On March 28, 2023, the Taskforce on Nature-related Financial Disclosures (TNFD) announced the release of the fourth and final iteration of its beta framework for nature-related risk management and disclosures, including a tiered approach to disclosure metrics. An update to the third draft released in November 2022, the draft framework is designed to help companies report on their nature-related risks and impact and ultimately direct capital flows into nature-related investment. A final set of recommendations is expected in September 2023.
The TNFD is an international initiative whose framework is modeled on the framework developed by the Taskforce on Climate-related Financial Disclosures (TCFD). The TNFD consists of 40 members, including financial institutions, corporations, and market service providers, and is assisted by a forum of more than 750 members and 18 scientific organizations and standard-setting bodies.
The fourth iteration outlines, for the first time, the TNFD’s approach to disclosure metrics, which the TNFD is striving to ensure are both science-based and practical for market participants to use as a part of their reporting cycle. “Like the TCFD, the TNFD is developing a global framework for risk management and disclosure, not a standard. The final draft draws from, and is designed to inform, relevant standards including those from the International Sustainability Standards Board (ISSB) and the Global Reporting Initiative (GRI), both knowledge partners to the TNFD.”

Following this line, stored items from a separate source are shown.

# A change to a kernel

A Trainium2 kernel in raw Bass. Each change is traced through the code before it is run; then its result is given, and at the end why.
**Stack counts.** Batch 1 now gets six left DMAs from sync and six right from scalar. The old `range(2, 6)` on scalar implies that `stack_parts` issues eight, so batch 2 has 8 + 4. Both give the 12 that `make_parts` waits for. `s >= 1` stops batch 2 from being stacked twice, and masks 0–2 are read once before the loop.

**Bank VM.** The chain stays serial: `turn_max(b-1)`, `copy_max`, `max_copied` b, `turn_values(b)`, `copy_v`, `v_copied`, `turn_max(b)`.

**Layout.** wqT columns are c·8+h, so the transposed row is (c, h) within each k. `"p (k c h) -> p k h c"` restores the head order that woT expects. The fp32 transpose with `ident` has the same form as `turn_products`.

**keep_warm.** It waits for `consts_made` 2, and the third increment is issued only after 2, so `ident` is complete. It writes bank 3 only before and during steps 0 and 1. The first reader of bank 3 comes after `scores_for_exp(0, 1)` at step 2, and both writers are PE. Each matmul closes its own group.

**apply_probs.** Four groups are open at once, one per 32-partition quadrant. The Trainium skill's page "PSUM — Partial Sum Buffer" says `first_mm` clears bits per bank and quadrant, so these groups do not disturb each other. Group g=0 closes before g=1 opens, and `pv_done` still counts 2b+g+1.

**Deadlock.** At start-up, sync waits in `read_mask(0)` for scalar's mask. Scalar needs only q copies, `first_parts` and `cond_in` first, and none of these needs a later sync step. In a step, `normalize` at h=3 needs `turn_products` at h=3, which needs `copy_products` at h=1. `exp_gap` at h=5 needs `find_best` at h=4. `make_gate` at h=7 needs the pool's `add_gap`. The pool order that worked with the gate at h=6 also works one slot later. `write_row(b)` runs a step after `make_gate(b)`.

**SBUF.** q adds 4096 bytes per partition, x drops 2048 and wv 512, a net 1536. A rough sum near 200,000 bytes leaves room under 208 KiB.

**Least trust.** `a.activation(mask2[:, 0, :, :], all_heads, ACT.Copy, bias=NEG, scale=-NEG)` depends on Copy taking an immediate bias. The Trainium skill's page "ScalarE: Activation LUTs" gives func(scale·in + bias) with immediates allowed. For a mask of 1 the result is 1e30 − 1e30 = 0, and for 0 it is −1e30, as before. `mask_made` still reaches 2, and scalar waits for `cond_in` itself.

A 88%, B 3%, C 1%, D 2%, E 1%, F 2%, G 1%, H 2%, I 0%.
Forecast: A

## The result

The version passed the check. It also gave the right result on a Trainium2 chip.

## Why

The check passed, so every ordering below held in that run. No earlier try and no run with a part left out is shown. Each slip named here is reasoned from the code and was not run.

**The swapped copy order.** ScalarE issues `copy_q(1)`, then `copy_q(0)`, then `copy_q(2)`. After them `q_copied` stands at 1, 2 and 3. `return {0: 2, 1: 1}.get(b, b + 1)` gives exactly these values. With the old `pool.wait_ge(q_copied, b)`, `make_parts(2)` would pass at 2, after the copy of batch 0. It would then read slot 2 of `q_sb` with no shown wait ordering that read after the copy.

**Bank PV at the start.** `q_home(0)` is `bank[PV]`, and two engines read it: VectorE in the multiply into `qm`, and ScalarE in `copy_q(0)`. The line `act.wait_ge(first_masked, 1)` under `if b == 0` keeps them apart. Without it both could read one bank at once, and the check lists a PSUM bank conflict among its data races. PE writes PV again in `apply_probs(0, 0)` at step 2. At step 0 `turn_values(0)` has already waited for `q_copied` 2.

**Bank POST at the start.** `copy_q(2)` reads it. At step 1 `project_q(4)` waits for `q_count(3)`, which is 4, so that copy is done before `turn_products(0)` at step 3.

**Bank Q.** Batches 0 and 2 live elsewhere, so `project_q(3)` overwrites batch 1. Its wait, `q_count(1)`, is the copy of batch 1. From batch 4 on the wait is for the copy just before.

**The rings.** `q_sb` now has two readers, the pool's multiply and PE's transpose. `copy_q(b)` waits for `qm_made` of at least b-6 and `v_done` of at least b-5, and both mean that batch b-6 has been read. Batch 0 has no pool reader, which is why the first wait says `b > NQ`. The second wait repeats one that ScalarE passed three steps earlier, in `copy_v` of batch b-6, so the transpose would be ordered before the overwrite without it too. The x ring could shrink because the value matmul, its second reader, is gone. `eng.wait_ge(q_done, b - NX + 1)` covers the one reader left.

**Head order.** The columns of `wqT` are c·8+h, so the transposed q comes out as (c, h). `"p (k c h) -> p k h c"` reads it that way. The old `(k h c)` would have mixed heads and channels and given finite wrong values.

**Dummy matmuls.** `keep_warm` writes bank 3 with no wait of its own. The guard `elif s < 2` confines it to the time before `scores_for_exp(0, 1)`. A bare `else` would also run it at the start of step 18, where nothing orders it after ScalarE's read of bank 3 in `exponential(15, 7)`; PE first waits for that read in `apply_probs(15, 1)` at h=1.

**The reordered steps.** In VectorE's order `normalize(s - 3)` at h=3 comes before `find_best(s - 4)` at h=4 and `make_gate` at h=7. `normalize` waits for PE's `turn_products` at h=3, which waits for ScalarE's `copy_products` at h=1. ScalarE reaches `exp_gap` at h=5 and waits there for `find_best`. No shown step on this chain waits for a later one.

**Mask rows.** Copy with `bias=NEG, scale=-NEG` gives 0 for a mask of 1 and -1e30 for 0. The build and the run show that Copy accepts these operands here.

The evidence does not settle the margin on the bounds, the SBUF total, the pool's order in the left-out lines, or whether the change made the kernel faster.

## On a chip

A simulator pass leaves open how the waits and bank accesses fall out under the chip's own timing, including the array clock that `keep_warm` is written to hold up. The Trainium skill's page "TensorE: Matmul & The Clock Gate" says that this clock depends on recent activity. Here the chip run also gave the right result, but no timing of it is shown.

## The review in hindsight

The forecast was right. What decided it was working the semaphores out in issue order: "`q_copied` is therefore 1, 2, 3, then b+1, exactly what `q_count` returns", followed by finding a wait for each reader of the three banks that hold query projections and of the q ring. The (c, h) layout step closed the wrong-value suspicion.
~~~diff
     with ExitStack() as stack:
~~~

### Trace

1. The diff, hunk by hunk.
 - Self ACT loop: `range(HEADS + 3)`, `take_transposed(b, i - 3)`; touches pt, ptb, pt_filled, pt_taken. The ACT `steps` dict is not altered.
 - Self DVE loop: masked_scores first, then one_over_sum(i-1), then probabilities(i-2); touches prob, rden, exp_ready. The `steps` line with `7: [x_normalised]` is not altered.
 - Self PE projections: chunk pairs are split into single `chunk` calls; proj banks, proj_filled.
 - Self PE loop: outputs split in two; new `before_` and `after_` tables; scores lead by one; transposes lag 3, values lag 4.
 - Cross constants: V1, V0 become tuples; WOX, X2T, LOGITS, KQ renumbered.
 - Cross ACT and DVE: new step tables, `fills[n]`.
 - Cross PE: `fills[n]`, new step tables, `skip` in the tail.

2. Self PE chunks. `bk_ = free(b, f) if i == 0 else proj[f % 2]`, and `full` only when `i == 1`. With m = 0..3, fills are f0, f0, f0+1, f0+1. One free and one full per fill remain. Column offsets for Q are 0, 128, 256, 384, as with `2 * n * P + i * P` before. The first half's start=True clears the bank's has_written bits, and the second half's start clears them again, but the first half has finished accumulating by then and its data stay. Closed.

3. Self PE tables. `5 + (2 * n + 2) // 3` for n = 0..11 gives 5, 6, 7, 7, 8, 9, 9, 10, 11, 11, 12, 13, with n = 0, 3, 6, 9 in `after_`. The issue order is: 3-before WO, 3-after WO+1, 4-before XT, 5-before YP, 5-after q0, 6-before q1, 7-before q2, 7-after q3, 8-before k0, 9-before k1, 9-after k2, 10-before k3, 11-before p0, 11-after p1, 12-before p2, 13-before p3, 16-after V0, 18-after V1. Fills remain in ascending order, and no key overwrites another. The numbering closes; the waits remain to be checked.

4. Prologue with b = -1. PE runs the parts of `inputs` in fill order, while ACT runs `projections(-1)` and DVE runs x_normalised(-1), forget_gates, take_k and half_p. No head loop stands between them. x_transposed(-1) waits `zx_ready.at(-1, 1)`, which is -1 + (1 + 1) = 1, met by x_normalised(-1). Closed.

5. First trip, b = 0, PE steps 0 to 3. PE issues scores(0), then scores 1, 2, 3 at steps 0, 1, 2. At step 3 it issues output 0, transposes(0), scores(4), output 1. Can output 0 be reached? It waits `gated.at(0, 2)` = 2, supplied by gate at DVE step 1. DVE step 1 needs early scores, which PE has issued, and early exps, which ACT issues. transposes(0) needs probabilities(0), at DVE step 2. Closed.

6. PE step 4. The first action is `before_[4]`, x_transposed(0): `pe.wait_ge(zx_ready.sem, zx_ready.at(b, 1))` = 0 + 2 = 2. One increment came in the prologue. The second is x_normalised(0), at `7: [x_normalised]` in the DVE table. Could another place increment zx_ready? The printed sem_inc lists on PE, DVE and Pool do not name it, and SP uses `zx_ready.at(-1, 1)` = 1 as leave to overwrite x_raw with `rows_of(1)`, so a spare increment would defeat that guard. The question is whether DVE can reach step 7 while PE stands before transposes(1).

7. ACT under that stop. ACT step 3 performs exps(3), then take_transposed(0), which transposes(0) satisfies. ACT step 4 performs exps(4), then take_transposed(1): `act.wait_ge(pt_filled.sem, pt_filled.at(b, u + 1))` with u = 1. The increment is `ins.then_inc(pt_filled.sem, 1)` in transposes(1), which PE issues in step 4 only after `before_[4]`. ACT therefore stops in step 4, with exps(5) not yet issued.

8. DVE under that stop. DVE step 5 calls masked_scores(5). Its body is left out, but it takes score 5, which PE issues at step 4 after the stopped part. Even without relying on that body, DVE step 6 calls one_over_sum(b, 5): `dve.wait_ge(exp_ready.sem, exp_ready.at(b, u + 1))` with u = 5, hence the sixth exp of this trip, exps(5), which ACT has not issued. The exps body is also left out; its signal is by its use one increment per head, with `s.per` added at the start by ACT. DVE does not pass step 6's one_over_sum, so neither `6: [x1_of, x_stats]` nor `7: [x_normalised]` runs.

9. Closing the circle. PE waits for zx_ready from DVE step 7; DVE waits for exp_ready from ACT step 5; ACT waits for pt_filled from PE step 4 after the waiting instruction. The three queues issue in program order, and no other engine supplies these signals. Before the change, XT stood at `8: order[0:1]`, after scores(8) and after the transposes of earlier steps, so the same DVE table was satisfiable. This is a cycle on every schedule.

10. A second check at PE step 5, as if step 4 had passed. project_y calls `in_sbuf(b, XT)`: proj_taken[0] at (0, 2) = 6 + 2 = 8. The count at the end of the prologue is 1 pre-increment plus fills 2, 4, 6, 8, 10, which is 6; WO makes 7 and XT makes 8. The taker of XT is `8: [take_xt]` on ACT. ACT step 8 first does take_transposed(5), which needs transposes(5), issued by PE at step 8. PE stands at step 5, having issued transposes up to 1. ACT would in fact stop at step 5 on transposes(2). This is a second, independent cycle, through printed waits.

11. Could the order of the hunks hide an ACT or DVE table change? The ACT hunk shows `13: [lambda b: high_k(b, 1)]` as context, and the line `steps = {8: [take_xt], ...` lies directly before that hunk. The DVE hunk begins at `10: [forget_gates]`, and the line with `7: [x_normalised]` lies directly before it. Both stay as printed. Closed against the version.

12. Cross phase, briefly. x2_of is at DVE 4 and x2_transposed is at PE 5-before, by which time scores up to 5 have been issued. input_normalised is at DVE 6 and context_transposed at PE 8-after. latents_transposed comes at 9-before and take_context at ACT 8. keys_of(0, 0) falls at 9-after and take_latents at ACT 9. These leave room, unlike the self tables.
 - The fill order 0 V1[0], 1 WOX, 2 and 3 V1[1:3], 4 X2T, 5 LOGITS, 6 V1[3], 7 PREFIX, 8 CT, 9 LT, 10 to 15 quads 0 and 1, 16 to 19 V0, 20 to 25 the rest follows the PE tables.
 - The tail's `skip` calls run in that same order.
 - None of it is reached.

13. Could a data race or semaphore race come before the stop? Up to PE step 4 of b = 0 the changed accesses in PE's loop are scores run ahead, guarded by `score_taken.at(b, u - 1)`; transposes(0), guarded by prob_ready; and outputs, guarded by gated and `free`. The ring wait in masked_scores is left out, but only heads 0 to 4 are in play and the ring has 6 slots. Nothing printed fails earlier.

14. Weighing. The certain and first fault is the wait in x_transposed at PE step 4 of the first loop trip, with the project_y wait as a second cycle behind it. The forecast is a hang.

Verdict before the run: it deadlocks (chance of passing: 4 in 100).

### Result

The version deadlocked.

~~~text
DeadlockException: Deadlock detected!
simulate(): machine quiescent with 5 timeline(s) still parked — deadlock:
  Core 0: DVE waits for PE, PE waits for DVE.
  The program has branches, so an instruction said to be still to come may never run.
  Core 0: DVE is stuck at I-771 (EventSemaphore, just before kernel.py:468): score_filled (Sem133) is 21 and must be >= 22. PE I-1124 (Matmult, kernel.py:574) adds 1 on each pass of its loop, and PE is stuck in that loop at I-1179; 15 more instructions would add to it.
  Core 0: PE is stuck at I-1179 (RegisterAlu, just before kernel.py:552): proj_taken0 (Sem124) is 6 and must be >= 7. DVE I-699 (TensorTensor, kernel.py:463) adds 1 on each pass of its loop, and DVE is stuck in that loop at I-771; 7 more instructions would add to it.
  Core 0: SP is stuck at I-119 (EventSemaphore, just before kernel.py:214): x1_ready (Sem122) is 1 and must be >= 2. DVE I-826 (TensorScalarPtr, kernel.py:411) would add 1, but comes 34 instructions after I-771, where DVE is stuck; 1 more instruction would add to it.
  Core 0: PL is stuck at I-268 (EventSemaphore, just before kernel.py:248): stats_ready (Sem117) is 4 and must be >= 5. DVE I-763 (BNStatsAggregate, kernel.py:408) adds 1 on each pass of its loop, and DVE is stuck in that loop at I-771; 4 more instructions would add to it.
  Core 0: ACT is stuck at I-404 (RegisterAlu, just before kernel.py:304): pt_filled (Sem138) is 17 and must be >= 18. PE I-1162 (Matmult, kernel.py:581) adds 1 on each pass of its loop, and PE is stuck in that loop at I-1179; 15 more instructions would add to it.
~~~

The Taskforce proposes three tiers of disclosure metrics:
- Core Global Disclosure Metrics that are relevant broadly to organizations across sectors and are reflected in global policy priorities, including the Global Biodiversity Framework (GBF);
- Core Sector Disclosure Metrics that enable capital providers to make comparable assessments of businesses within a sector; and
- Additional Disclosure Metrics that enable report preparers to include metrics that might be particularly relevant to their business model and nature-related issues.
The disclosure-metrics approach seeks to “provide report users, as the providers of capital, with comparability across and within sectors; while at the same time providing report preparers with flexibility, acknowledging the differences in nature-related issues across sectors and business models.”
Another new component in the draft framework includes the TNFD’s adaption of the system of greenhouse gas emission “scopes” (Scope 1, 2, and 3) to nature-related disclosures, using the labels “direct,” “upstream,” “downstream,” and “financed” operations. The latest draft also includes guidance on the taskforce’s proposed approach to the use of scenario analysis of nature-related issues that is aligned with the TCFD approach. The revised framework also now includes proposed guidance on engagement with affected stakeholders; proposed guidance targeting the agriculture and food, mining and metals, energy, and financial institutions industries; and proposed guidance for four biomes, including tropical forests.
Taking the Temperature
The TNFD will continue to gather market feedback ahead of its final recommendations in September 2023 so that market participants can soon begin identifying, assessing, and disclosing their nature-related issues. “Ongoing collaboration with our standards development partners and with regulators will also be critical to help codify the Taskforce’s recommendations so that nature-related reporting becomes standard business practice over time,” according to Elizabeth Mrema, TNFD Co-Chair and Deputy Executive Director of the United Nations Environment Programme. Globally, approximately 200 organizations are pilot testing aspects of the framework and the results of that testing will provide additional input into the final framework.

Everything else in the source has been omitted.